Teaching Kids About Positive Social Relationships to Improve Their Mental Health
Children learn many habits early on in life. Many of those habits are what form their abilities, patterns, and behaviours as adults. Mental health habits are also formed early in life, and there are things you can do to encourage healthy mental habits in your kids. When you focus on the fact that mental care is just as important as physical care, your children will have a better understanding of how to make their overall well-being a priority.
One aspect of mental wellness is having positive social relationships. Even when your children are little, you can encourage them to cultivate healthy relationships with family members, caregivers, and friends. What you teach them about relationships now will form how they view social interactions in the future.
Why are positive social relationships so important for children? More importantly, what can you do to teach your kids about developing positive relationships for the well-being of their mental health?
Why Socialization is Important
Teaching your kids the importance of positive socialization at a young age will reap lifelong benefits. By interacting with other children, your little ones will:
- Develop a greater sense of who they are
- Learn about problem-solving
- Learn how to set boundaries
- Learn to have empathy for others
Being around other people will allow your children to consistently grow in their social development. But, healthy adult relationships are just as important. When your children have caring adults in their lives, they’ll be more likely to develop secure attachments. They’ll have a greater sense of being valued and worthy of love. That might seem like a small thing now, but it’s crucial for your children’s proper development, and can help them become well-adjusted adults who are independent and confident.
You can do your part as a parent by setting aside time each day to give your full attention to your little one – no phones, televisions, or other distractions. The social relationship between you and your child will likely be the first one they experience. Commit to being a healthy model for them so they know what to expect and how to act when they interact with others outside the home.
Creating Socialization Habits
There are plenty of ways to teach your kids about developing positive social relationships. Thanks to advancements in technology, they can connect with family members and friends from just about anywhere. If you’re not sure how to get started with these habits, try some of the following ideas:
- Using Skype or Zoom to catch up with loved ones
- Setting up “grandparent days” for your kids
- Walking through the neighborhood and saying hello to people they know
- Signing them up for a class or club
- Having friends or family members over for dinner
When you create socialization habits in your children, they’ll have a stronger sense of well-being. Studies have shown that kids who enjoy close friendships in their early years tend to have lower rates of anxiety and depression than adults. Healthy relationships can even lead to a longer lifespan.
Don’t be afraid to follow the natural interests and tendencies your child already has when you’re trying to create stronger socialization habits. Do they have a particular hobby? Try to connect them with family members or friends who share those interests. Do they enjoy sports? Sign them up for a team! By utilizing the things your children already enjoy, they’ll be more comfortable interacting with others and growing stronger relationships based on common ground and interests.

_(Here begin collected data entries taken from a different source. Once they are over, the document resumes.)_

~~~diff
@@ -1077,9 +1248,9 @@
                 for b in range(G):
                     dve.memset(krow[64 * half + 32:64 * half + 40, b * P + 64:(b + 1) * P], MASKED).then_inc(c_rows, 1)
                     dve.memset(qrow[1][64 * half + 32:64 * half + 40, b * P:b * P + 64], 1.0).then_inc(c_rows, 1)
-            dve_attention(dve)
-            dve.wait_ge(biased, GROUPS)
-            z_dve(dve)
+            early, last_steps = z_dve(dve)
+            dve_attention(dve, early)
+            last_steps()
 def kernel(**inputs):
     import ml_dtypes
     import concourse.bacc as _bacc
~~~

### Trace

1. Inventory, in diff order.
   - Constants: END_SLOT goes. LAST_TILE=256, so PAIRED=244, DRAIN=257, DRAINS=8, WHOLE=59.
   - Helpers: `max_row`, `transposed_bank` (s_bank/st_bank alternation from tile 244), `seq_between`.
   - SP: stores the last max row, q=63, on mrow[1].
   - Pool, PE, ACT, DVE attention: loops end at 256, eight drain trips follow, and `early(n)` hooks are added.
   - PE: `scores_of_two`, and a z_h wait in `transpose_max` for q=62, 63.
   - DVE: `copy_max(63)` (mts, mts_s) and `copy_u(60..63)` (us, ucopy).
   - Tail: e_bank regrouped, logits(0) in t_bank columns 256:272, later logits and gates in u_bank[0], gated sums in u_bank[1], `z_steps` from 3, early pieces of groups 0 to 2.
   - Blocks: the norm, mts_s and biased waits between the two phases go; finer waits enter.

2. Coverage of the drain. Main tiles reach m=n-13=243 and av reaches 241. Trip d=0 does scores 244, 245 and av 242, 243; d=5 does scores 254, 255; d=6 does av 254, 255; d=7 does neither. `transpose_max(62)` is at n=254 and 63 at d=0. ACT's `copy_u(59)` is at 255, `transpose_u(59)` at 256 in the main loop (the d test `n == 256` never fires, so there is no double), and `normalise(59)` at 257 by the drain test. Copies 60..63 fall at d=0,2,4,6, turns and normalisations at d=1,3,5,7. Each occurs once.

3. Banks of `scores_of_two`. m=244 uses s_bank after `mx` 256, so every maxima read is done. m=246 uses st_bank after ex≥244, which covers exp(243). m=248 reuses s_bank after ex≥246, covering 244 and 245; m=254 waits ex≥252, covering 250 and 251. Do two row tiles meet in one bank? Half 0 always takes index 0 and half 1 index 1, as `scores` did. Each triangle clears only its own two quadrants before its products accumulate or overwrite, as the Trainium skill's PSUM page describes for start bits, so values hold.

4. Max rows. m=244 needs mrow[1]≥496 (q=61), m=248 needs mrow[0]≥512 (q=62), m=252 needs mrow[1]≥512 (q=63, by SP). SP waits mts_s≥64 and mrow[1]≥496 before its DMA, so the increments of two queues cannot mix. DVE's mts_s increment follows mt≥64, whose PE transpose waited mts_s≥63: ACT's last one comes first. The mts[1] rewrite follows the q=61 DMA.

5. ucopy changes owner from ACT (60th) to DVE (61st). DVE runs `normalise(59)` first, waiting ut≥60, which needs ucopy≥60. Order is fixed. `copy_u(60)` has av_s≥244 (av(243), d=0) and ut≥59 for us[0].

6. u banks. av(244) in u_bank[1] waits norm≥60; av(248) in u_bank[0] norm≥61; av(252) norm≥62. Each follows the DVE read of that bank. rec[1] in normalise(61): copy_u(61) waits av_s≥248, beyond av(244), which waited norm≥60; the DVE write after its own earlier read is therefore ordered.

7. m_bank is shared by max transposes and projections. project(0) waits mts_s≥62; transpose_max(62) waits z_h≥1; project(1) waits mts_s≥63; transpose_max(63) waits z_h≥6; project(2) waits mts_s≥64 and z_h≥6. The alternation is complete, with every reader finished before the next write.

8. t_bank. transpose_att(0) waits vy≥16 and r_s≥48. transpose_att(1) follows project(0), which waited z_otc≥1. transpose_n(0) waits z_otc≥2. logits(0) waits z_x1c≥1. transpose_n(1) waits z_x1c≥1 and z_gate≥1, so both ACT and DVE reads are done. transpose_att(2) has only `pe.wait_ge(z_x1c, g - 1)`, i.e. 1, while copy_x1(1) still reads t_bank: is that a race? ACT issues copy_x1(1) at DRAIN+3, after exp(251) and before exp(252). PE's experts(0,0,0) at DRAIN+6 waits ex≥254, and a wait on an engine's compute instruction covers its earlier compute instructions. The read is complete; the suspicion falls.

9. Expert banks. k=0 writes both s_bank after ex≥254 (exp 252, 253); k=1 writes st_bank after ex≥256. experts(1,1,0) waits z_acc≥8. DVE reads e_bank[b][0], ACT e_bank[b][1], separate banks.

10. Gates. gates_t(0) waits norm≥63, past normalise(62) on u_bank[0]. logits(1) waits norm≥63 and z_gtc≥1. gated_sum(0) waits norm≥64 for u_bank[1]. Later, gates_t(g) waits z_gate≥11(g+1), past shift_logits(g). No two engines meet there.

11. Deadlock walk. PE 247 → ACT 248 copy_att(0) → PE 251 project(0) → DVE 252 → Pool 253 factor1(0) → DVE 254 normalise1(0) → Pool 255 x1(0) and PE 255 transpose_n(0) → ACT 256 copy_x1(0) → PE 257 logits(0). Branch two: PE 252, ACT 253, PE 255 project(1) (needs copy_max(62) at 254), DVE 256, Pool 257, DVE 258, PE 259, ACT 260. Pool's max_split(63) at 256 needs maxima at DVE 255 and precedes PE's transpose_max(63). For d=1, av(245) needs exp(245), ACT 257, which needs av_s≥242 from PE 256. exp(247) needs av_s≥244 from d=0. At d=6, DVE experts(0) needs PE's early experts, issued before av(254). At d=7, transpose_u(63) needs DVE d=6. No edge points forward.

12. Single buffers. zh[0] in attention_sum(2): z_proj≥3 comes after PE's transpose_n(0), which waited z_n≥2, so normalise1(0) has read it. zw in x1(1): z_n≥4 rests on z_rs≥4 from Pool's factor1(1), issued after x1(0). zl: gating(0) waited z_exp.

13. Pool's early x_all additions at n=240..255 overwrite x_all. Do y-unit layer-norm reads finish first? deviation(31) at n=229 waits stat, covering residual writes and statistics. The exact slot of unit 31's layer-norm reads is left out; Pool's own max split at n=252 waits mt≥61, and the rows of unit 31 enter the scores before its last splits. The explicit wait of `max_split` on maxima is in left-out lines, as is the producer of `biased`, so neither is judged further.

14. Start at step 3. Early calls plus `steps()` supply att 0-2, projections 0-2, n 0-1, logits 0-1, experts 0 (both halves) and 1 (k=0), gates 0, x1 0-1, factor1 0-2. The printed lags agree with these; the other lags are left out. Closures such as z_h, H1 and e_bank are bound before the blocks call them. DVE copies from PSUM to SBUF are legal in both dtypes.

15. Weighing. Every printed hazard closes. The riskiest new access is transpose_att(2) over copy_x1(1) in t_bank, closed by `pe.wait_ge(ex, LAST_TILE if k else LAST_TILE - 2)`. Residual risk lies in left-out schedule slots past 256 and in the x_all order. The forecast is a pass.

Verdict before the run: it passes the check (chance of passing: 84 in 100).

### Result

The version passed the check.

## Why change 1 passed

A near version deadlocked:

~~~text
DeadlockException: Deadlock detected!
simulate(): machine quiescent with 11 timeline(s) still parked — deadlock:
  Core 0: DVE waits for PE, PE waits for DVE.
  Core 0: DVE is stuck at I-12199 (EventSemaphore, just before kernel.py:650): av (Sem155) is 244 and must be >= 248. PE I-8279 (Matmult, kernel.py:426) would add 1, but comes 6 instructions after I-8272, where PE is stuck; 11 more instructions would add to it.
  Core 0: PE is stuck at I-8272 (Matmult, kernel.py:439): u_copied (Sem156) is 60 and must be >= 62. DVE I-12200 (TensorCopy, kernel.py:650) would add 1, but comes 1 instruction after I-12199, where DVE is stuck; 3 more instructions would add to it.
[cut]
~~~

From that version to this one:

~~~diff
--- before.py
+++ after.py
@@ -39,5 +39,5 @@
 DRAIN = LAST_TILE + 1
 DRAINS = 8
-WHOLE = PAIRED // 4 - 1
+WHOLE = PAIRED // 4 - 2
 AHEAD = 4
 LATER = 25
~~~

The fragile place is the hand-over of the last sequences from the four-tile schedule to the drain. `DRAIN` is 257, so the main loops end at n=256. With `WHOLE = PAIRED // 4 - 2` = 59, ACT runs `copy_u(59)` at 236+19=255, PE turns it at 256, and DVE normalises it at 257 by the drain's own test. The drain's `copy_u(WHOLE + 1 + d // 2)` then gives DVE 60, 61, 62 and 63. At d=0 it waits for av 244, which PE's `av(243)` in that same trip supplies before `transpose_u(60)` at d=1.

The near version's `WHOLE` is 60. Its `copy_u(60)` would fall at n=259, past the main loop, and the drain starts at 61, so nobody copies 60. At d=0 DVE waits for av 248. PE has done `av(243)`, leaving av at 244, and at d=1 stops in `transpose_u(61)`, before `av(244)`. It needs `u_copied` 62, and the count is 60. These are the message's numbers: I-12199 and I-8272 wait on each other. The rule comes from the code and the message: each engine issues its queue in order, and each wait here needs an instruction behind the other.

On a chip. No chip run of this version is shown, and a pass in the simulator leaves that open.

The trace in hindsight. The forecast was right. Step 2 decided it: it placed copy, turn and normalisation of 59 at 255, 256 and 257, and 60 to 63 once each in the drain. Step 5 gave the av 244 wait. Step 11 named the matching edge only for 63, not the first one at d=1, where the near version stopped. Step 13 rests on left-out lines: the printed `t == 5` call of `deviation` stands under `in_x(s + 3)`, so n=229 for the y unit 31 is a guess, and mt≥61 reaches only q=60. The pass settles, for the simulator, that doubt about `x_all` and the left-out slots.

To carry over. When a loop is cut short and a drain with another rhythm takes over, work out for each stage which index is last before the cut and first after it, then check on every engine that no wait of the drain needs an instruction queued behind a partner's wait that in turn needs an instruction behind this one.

How to Foster Positive Relationships With Different Groups of People
Developing socialization habits in your children is about more than encouraging them to talk to people they know. It’s about teaching them how to form positive social relationships with almost anyone.

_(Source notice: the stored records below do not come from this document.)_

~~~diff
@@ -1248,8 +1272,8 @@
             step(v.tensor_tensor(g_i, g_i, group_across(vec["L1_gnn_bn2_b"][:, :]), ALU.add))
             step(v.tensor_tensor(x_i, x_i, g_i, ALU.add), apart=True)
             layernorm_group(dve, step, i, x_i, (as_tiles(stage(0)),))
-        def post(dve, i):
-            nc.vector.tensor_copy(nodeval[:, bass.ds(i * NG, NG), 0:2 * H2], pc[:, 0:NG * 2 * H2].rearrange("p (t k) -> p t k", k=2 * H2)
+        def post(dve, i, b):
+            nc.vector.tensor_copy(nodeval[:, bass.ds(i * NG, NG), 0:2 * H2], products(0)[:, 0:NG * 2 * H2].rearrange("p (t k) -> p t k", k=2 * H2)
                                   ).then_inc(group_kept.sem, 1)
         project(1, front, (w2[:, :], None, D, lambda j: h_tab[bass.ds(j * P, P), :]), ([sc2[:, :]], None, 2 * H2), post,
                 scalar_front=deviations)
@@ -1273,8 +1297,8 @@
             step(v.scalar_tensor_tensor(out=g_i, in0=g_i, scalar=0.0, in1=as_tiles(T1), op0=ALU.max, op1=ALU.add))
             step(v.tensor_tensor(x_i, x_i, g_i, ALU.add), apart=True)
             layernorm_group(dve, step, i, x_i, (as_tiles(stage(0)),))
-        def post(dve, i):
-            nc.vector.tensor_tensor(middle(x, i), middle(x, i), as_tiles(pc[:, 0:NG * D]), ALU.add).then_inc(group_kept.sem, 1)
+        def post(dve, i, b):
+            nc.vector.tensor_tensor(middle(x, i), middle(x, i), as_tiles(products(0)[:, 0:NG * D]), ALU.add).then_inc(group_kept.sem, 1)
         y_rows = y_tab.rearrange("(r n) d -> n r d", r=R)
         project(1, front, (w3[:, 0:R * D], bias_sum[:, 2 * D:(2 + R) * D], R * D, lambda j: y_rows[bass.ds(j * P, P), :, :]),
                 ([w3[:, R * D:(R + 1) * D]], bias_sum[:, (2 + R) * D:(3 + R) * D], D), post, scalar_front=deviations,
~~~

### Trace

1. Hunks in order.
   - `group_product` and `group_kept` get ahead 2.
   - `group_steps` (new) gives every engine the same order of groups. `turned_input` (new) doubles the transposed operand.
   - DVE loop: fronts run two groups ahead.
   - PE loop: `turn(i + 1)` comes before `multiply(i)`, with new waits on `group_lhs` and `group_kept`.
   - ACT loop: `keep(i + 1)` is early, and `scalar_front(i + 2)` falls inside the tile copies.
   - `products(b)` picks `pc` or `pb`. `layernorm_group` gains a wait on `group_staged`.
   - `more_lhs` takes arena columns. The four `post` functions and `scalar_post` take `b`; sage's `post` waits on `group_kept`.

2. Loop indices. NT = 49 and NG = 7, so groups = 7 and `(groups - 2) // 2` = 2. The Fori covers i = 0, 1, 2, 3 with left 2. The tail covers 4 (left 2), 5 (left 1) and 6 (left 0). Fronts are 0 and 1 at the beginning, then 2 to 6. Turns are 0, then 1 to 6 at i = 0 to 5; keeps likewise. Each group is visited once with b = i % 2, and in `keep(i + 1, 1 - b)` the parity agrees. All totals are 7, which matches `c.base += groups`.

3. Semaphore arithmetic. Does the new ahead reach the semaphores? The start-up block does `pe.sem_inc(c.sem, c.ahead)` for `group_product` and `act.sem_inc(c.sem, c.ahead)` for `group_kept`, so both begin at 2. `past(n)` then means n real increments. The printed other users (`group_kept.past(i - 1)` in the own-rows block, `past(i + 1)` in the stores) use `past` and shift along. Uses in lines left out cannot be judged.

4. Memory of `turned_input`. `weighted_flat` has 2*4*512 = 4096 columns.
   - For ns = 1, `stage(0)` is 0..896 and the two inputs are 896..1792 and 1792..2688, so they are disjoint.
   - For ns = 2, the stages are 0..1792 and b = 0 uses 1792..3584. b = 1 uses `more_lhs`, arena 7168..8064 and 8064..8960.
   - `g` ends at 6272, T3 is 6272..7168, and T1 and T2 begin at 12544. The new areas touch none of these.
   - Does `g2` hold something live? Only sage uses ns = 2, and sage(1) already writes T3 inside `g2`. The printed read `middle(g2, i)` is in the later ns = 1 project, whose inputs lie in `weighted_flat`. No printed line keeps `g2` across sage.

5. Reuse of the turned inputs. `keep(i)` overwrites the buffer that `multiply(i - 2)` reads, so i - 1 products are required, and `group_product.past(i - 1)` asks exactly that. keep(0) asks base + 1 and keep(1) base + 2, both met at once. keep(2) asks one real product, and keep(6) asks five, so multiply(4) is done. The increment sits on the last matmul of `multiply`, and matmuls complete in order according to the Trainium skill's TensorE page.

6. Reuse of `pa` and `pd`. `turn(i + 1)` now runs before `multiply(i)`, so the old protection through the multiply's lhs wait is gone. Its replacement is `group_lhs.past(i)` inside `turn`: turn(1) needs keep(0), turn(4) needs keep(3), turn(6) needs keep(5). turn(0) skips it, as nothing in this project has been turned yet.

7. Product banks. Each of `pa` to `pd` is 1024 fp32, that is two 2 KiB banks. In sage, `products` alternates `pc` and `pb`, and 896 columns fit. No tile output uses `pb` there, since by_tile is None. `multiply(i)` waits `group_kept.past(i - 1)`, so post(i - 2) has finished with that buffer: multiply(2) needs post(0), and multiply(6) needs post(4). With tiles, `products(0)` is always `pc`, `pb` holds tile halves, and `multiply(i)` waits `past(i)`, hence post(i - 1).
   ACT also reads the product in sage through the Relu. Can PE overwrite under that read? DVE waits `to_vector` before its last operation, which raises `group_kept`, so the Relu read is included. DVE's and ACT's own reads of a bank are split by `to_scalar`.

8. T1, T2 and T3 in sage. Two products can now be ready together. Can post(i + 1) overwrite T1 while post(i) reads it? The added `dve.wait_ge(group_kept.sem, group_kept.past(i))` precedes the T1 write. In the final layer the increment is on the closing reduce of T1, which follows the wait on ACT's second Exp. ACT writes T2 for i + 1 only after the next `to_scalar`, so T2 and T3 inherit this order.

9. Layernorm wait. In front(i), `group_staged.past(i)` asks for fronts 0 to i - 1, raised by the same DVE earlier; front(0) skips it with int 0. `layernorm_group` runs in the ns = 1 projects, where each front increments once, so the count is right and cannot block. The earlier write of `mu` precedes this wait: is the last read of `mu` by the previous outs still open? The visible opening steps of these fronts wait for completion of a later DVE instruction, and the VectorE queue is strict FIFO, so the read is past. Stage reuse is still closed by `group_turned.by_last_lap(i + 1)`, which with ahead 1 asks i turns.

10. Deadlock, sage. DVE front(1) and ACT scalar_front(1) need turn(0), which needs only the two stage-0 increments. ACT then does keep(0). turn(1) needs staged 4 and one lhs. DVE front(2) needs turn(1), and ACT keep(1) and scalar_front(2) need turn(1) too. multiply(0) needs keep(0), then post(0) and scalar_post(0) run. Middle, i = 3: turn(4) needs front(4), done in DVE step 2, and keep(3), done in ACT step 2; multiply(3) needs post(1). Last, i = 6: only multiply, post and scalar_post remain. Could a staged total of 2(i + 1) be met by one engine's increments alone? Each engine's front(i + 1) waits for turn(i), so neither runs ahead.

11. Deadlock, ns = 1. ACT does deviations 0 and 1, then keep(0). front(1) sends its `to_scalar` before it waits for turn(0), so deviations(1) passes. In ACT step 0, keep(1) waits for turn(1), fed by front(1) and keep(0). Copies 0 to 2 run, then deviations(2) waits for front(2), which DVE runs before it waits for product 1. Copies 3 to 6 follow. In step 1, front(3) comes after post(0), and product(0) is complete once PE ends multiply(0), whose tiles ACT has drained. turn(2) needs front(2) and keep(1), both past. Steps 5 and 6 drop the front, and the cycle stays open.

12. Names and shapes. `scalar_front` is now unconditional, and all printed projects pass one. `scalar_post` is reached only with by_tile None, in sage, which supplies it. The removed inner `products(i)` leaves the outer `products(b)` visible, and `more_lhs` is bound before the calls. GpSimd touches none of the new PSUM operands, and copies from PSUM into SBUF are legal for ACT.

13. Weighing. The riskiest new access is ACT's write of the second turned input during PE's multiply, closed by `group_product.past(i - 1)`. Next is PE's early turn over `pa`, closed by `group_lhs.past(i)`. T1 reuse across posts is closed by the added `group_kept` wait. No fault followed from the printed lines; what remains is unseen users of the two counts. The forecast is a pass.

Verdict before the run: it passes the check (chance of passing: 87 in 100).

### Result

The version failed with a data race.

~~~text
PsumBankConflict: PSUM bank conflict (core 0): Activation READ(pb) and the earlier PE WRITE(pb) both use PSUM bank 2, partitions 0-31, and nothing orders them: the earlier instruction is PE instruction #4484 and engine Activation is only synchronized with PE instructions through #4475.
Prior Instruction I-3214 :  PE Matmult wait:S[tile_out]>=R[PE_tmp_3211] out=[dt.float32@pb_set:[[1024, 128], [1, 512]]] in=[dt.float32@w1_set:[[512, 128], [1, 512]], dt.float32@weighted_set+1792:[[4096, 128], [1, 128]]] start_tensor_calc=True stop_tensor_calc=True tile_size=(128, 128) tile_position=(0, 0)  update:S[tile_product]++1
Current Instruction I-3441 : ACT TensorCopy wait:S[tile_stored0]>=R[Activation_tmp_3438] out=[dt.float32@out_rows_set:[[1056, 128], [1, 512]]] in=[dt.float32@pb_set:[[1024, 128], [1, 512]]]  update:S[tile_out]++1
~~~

Children need to know that we live in a diverse world, and everyone communicates differently. For example, many people are neurodiverse – they have a range of neurological differences. It’s estimated that 15-20% of the population is neurodiverse, many with conditions like autism, dyslexia, or ADHD. Some neurodiverse individuals don’t speak much, while some are completely nonverbal and have to communicate in other ways.
Teaching your children the importance of positive social relationships between neurodiverse and neurotypical people will help them with their communication efforts for the rest of their lives. When your children recognize that not everyone communicates the same way, they’ll be more likely to adapt to different situations. More importantly, they’ll learn how to be empathetic, and less stressed over “differences.”
As you can see, the benefits of positive social relationships for kids are seemingly endless. Positive relationships will boost their self-esteem and their sense of worthwhile teaching them how to interact with different groups of people. With so much evidence pointing toward the mental health benefits of positive social relationships, it’s never too early to start forming these habits in your children, so they can enjoy the benefits now, and as they grow into teens and adults.